Start of Entries supplied

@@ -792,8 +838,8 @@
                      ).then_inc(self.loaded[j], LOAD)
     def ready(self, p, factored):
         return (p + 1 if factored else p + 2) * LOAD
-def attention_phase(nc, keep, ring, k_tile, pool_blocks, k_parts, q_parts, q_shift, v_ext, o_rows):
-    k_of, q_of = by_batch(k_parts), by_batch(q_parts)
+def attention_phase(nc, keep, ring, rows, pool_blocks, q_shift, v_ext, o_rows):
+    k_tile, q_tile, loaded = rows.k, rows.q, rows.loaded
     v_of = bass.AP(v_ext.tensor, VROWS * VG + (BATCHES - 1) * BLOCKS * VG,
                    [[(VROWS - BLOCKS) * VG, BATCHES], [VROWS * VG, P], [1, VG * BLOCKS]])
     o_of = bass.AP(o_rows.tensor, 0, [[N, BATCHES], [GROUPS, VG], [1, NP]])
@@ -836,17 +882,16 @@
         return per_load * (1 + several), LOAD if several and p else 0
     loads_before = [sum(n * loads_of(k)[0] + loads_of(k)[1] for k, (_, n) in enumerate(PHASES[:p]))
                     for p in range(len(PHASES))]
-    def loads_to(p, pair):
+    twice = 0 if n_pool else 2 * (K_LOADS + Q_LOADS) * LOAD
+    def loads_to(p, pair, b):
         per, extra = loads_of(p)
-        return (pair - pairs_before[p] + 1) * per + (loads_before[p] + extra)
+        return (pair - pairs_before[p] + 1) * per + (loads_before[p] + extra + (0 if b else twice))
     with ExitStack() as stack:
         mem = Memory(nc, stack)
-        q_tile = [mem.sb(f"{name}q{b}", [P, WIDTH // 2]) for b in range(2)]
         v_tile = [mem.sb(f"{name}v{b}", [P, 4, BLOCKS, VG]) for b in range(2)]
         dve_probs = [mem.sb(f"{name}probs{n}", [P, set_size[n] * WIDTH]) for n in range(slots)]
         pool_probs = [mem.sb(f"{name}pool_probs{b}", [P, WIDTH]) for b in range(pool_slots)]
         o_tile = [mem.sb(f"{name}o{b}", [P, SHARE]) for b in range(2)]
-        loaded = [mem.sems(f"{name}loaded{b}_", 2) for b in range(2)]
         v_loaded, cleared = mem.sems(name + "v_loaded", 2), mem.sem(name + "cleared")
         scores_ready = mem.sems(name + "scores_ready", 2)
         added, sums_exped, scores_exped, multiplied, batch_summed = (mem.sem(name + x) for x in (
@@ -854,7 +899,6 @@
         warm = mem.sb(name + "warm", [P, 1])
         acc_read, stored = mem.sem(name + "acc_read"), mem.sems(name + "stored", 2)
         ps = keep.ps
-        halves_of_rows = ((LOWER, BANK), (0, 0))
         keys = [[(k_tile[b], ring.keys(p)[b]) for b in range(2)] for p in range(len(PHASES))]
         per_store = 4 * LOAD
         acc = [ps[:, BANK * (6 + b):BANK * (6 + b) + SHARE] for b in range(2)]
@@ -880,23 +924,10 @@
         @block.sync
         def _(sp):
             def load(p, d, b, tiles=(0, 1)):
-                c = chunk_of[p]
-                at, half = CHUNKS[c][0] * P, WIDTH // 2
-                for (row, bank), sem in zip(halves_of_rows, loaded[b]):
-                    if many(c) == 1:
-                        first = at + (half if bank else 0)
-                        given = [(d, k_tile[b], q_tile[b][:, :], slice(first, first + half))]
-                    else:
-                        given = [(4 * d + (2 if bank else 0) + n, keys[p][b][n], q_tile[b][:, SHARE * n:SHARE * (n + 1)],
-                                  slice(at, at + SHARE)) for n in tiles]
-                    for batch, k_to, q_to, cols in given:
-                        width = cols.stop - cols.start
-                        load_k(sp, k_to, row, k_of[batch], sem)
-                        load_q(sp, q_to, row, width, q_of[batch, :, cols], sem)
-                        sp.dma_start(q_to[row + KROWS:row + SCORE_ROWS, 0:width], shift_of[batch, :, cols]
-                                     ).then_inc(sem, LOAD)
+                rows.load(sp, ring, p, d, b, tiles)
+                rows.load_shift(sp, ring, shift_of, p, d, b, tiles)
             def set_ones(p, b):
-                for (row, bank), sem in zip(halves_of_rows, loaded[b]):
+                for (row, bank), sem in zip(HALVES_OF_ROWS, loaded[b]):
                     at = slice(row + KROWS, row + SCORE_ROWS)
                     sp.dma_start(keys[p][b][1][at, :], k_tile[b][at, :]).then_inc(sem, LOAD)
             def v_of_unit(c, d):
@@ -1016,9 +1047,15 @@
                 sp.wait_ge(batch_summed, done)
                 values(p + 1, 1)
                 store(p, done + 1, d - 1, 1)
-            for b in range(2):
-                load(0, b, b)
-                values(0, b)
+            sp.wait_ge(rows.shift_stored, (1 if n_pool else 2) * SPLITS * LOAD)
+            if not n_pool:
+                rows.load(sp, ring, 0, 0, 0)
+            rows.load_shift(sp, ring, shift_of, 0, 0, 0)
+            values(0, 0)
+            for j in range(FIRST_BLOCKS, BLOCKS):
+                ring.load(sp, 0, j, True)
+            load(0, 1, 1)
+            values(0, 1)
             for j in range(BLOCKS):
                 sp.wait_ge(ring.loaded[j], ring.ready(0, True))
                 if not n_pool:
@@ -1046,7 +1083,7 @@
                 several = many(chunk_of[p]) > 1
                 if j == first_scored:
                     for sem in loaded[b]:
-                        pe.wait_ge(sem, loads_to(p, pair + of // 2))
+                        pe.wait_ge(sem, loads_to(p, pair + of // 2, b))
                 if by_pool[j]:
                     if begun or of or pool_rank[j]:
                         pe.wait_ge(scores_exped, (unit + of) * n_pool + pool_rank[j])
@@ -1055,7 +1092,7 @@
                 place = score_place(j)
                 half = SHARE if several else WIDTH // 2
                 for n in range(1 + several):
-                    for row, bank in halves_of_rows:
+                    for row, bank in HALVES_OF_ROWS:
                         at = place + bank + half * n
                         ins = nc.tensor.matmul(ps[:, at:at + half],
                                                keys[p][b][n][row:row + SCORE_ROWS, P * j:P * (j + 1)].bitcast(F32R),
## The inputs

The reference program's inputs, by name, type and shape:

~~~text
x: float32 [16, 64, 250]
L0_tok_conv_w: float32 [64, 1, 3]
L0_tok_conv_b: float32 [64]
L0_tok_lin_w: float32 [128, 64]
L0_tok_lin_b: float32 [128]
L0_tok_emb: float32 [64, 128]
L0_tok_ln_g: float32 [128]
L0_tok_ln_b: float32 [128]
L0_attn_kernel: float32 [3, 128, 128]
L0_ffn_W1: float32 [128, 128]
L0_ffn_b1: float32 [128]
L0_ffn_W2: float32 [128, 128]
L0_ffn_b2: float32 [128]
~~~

End of Entries supplied

■ How to complete this task ■
Retype every entry above, word for word.

■ Answer space ■
@@ -792,8 +838,8 @@
                      ).then_inc(self.loaded[j], LOAD)
     def ready(self, p, factored):
         return (p + 1 if factored else p + 2) * LOAD
-def attention_phase(nc, keep, ring, k_tile, pool_blocks, k_parts, q_parts, q_shift, v_ext, o_rows):
-    k_of, q_of = by_batch(k_parts), by_batch(q_parts)
+def attention_phase(nc, keep, ring, rows, pool_blocks, q_shift, v_ext, o_rows):
+    k_tile, q_tile, loaded = rows.k, rows.q, rows.loaded
     v_of = bass.AP(v_ext.tensor, VROWS * VG + (BATCHES - 1) * BLOCKS * VG,
                    [[(VROWS - BLOCKS) * VG, BATCHES], [VROWS * VG, P], [1, VG * BLOCKS]])
     o_of = bass.AP(o_rows.tensor, 0, [[N, BATCHES], [GROUPS, VG], [1, NP]])
@@ -836,17 +882,16 @@
         return per_load * (1 + several), LOAD if several and p else 0
     loads_before = [sum(n * loads_of(k)[0] + loads_of(k)[1] for k, (_, n) in enumerate(PHASES[:p]))
                     for p in range(len(PHASES))]
-    def loads_to(p, pair):
+    twice = 0 if n_pool else 2 * (K_LOADS + Q_LOADS) * LOAD
+    def loads_to(p, pair, b):
         per, extra = loads_of(p)
-        return (pair - pairs_before[p] + 1) * per + (loads_before[p] + extra)
+        return (pair - pairs_before[p] + 1) * per + (loads_before[p] + extra + (0 if b else twice))
     with ExitStack() as stack:
         mem = Memory(nc, stack)
-        q_tile = [mem.sb(f"{name}q{b}", [P, WIDTH // 2]) for b in range(2)]
         v_tile = [mem.sb(f"{name}v{b}", [P, 4, BLOCKS, VG]) for b in range(2)]
         dve_probs = [mem.sb(f"{name}probs{n}", [P, set_size[n] * WIDTH]) for n in range(slots)]
         pool_probs = [mem.sb(f"{name}pool_probs{b}", [P, WIDTH]) for b in range(pool_slots)]
         o_tile = [mem.sb(f"{name}o{b}", [P, SHARE]) for b in range(2)]
-        loaded = [mem.sems(f"{name}loaded{b}_", 2) for b in range(2)]
         v_loaded, cleared = mem.sems(name + "v_loaded", 2), mem.sem(name + "cleared")
         scores_ready = mem.sems(name + "scores_ready", 2)
         added, sums_exped, scores_exped, multiplied, batch_summed = (mem.sem(name + x) for x in (
@@ -854,7 +899,6 @@
         warm = mem.sb(name + "warm", [P, 1])
         acc_read, stored = mem.sem(name + "acc_read"), mem.sems(name + "stored", 2)
         ps = keep.ps
-        halves_of_rows = ((LOWER, BANK), (0, 0))
         keys = [[(k_tile[b], ring.keys(p)[b]) for b in range(2)] for p in range(len(PHASES))]
         per_store = 4 * LOAD
         acc = [ps[:, BANK * (6 + b):BANK * (6 + b) + SHARE] for b in range(2)]
@@ -880,23 +924,10 @@
         @block.sync
         def _(sp):
             def load(p, d, b, tiles=(0, 1)):
-                c = chunk_of[p]
-                at, half = CHUNKS[c][0] * P, WIDTH // 2
-                for (row, bank), sem in zip(halves_of_rows, loaded[b]):
-                    if many(c) == 1:
-                        first = at + (half if bank else 0)
-                        given = [(d, k_tile[b], q_tile[b][:, :], slice(first, first + half))]
-                    else:
-                        given = [(4 * d + (2 if bank else 0) + n, keys[p][b][n], q_tile[b][:, SHARE * n:SHARE * (n + 1)],
-                                  slice(at, at + SHARE)) for n in tiles]
-                    for batch, k_to, q_to, cols in given:
-                        width = cols.stop - cols.start
-                        load_k(sp, k_to, row, k_of[batch], sem)
-                        load_q(sp, q_to, row, width, q_of[batch, :, cols], sem)
-                        sp.dma_start(q_to[row + KROWS:row + SCORE_ROWS, 0:width], shift_of[batch, :, cols]
-                                     ).then_inc(sem, LOAD)
+                rows.load(sp, ring, p, d, b, tiles)
+                rows.load_shift(sp, ring, shift_of, p, d, b, tiles)
             def set_ones(p, b):
-                for (row, bank), sem in zip(halves_of_rows, loaded[b]):
+                for (row, bank), sem in zip(HALVES_OF_ROWS, loaded[b]):
                     at = slice(row + KROWS, row + SCORE_ROWS)
                     sp.dma_start(keys[p][b][1][at, :], k_tile[b][at, :]).then_inc(sem, LOAD)
             def v_of_unit(c, d):
@@ -1016,9 +1047,15 @@
                 sp.wait_ge(batch_summed, done)
                 values(p + 1, 1)
                 store(p, done + 1, d - 1, 1)
-            for b in range(2):
-                load(0, b, b)
-                values(0, b)
+            sp.wait_ge(rows.shift_stored, (1 if n_pool else 2) * SPLITS * LOAD)
+            if not n_pool:
+                rows.load(sp, ring, 0, 0, 0)
+            rows.load_shift(sp, ring, shift_of, 0, 0, 0)
+            values(0, 0)
+            for j in range(FIRST_BLOCKS, BLOCKS):
+                ring.load(sp, 0, j, True)
+            load(0, 1, 1)
+            values(0, 1)
             for j in range(BLOCKS):
                 sp.wait_ge(ring.loaded[j], ring.ready(0, True))
                 if not n_pool:
@@ -1046,7 +1083,7 @@
                 several = many(chunk_of[p]) > 1
                 if j == first_scored:
                     for sem in loaded[b]:
-                        pe.wait_ge(sem, loads_to(p, pair + of // 2))
+                        pe.wait_ge(sem, loads_to(p, pair + of // 2, b))
                 if by_pool[j]:
                     if begun or of or pool_rank[j]:
                         pe.wait_ge(scores_exped, (unit + of) * n_pool + pool_rank[j])
@@ -1055,7 +1092,7 @@
                 place = score_place(j)
                 half = SHARE if several else WIDTH // 2
                 for n in range(1 + several):
-                    for row, bank in halves_of_rows:
+                    for row, bank in HALVES_OF_ROWS:
                         at = place + bank + half * n
                         ins = nc.tensor.matmul(ps[:, at:at + half],
                                                keys[p][b][n][row:row + SCORE_ROWS, P * j:P * (j + 1)].bitcast(F32R),
## The inputs

The reference program's inputs, by name, type and shape:

~~~text
x: float32 [16, 64, 250]
L0_tok_conv_w: float32 [64, 1, 3]
L0_tok_conv_b: float32 [64]
L0_tok_lin_w: float32 [128, 64]
L0_tok_lin_b: float32 [128]
L0_tok_emb: float32 [64, 128]
L0_tok_ln_g: float32 [128]
L0_tok_ln_b: float32 [128]
L0_attn_kernel: float32 [3, 128, 128]
L0_ffn_W1: float32 [128, 128]
L0_ffn_b1: float32 [128]
L0_ffn_W2: float32 [128, 128]
L0_ffn_b2: float32 [128]
~~~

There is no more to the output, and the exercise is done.